Once he honestly entertains this belief, nothing else will make him liable. He is
not to be plagued with allegations of malice or ill‑will or bias or
anything of the kind. Actions based on such allegations have been struck out
and will continue to be struck out. Nothing will make him liable except it be
shown that he was not acting judicially, knowing that he had no jurisdiction to
do it.
[38]
The immunity of the superior court judges in Canada was described
by the Supreme Court in Morier, above, at paragraphs 85 and following. The
issue in that case was whether members of the Commission de police du Québec
enjoyed the same immunity as superior court judges. They did, as stated by
Mr. Justice Chouinard at paragraph 110:
Indeed, there is no question in
the case at bar that appellants, members of the Commission de police, had the
necessary jurisdiction to conduct an inquiry and to submit a report. It is
possible that they exceeded their jurisdiction by doing or failing to do the
acts mentioned in the statement of claim. It is possible that they contravened
the rules of natural justice, that they did not inform respondent of the facts
alleged against him or that they did not give him an opportunity to be heard.

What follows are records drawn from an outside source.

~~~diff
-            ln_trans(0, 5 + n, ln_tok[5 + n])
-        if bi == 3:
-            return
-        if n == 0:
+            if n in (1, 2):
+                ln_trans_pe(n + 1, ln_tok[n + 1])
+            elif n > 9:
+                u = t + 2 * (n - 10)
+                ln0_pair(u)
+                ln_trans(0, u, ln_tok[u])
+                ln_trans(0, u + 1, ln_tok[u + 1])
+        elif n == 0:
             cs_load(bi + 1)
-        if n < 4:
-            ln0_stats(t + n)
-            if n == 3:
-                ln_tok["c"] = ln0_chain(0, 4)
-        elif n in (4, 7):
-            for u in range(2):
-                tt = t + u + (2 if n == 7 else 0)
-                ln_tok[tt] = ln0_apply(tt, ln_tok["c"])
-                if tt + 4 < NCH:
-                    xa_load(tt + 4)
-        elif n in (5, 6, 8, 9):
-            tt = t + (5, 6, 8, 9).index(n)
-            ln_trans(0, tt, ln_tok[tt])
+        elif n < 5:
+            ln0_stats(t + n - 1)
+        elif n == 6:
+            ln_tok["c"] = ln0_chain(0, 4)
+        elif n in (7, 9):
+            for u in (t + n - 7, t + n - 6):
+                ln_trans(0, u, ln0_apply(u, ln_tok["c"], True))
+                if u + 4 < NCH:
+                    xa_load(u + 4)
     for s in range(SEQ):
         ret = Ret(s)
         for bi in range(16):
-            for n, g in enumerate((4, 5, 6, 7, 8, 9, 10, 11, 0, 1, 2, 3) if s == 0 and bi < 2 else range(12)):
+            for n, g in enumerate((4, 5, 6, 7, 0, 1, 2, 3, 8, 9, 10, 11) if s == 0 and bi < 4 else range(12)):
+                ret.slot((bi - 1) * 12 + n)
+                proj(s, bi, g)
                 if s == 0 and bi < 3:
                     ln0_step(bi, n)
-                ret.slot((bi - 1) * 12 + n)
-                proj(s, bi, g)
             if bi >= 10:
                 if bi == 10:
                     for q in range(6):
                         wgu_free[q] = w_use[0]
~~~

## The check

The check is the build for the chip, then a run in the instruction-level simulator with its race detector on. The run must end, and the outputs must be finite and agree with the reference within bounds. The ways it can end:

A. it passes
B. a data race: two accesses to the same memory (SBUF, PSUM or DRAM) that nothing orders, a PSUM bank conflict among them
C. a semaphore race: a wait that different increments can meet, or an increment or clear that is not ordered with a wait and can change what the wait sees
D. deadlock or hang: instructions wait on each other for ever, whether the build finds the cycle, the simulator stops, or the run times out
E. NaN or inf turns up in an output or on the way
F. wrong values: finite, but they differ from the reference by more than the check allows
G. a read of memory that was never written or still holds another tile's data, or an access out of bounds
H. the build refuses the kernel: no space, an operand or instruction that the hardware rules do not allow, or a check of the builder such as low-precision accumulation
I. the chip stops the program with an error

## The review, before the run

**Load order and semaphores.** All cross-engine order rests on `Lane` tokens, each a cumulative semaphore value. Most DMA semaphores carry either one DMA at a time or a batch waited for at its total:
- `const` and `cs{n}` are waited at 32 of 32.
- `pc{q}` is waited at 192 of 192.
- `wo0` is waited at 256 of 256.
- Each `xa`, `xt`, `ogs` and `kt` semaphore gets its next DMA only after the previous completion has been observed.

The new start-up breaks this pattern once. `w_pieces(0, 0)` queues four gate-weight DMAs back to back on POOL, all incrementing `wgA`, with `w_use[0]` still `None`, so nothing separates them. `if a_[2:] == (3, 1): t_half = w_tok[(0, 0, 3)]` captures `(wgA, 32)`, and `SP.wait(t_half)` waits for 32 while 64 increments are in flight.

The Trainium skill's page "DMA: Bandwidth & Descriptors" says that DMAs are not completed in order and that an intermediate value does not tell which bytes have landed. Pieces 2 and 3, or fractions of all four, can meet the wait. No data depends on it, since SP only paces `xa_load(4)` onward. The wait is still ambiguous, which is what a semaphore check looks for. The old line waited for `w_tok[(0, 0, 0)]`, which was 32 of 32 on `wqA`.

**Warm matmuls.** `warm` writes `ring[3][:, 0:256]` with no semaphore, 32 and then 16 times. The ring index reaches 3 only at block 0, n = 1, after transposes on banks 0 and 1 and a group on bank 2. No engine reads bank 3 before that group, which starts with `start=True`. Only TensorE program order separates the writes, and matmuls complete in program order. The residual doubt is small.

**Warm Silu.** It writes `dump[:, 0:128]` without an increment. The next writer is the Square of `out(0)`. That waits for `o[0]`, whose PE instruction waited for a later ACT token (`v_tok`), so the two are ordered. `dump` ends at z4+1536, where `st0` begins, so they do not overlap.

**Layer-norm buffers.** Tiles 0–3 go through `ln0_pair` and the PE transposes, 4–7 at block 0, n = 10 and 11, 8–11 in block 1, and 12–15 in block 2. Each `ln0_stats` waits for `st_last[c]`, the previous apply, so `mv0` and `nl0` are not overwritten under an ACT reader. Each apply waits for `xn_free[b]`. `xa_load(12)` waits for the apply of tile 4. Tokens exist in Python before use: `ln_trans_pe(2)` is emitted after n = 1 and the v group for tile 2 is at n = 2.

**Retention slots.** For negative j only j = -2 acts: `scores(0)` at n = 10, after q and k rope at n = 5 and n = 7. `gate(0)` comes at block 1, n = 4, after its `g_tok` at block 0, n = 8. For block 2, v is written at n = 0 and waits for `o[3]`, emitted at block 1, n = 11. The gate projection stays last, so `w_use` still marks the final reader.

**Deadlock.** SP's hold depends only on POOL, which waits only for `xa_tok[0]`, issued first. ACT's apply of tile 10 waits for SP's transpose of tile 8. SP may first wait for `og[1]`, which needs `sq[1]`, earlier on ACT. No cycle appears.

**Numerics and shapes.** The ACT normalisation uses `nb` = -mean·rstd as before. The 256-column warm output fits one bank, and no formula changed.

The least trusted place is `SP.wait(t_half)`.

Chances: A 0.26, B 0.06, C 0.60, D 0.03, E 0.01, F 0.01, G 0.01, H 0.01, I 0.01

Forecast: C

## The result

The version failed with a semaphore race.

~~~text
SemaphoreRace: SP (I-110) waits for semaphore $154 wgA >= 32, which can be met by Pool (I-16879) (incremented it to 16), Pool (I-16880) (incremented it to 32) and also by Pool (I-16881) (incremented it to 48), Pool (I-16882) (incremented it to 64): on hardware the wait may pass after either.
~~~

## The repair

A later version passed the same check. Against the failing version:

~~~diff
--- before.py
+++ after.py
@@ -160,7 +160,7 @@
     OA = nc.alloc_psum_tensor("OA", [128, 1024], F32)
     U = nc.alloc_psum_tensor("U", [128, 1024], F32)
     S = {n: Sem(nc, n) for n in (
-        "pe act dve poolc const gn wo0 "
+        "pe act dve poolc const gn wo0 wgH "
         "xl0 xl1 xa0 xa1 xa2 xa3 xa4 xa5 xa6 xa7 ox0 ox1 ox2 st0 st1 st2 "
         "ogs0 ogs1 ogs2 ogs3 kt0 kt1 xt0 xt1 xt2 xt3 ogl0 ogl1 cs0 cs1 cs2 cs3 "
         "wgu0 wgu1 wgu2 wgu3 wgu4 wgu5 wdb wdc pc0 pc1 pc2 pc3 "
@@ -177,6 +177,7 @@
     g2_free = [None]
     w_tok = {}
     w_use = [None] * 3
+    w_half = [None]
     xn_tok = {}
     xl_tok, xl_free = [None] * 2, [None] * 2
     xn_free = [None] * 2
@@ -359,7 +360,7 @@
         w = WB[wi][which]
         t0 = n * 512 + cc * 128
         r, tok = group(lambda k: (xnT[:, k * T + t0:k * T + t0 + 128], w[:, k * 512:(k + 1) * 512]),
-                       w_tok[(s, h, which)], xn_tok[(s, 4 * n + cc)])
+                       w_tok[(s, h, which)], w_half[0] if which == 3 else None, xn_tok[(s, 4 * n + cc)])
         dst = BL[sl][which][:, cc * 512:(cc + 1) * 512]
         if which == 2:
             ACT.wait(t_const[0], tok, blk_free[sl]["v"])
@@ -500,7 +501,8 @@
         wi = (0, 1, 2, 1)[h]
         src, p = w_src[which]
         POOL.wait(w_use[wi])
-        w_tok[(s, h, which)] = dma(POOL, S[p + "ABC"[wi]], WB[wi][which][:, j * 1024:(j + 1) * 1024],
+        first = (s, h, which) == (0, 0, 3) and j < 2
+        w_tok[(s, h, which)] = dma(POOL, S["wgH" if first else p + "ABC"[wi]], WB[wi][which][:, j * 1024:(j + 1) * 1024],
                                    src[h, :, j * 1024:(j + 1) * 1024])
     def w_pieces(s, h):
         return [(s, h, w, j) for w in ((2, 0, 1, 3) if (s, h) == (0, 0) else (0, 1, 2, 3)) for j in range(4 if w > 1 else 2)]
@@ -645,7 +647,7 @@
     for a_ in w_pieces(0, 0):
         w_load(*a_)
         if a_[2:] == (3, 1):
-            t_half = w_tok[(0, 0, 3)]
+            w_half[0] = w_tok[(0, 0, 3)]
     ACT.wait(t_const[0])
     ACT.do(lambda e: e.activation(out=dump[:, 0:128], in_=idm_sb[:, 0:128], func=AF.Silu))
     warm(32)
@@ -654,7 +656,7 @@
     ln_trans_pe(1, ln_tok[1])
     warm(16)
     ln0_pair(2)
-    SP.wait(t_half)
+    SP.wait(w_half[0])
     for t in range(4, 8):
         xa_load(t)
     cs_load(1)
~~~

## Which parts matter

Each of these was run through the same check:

It is possible that they contravened the Charter of human rights and
freedoms. All of these are allegations which may be used to support the
respondent's other action to quash the report of the Commission de police and
the evidence obtained. This action continues to be before the Superior Court,
and of course I shall make no ruling upon it: but in my opinion these are not
allegations which may be used as the basis for an action in damages.
[39]
Morier makes it plain that the immunity of judges is not
absolute. They must be acting as judges. It is a condition precedent to any
claim that they do not honestly believe to be acting within jurisdiction. As Lord
Denning said: “Nothing will make him liable except it be shown that he was not
acting judicially, knowing that he had no jurisdiction to do it.”
[40]
Partial immunity from suit helps assure the independence of the
judiciary. As noted by Madam Justice Sharlow in Cosgrove, above:
[30] The independence of the judiciary is
a constitutional right of litigants, assuring them that judges will determine
the cases that come before them without actual or apparent interference from
anyone, including anyone representing the executive or legislative arms of
government: see Beauregard v. Canada, [1986] 2 S.C.R. 56 at paragraph
21, and R. v. Lippé, [1991] 2 S.C.R. 114 at page 139.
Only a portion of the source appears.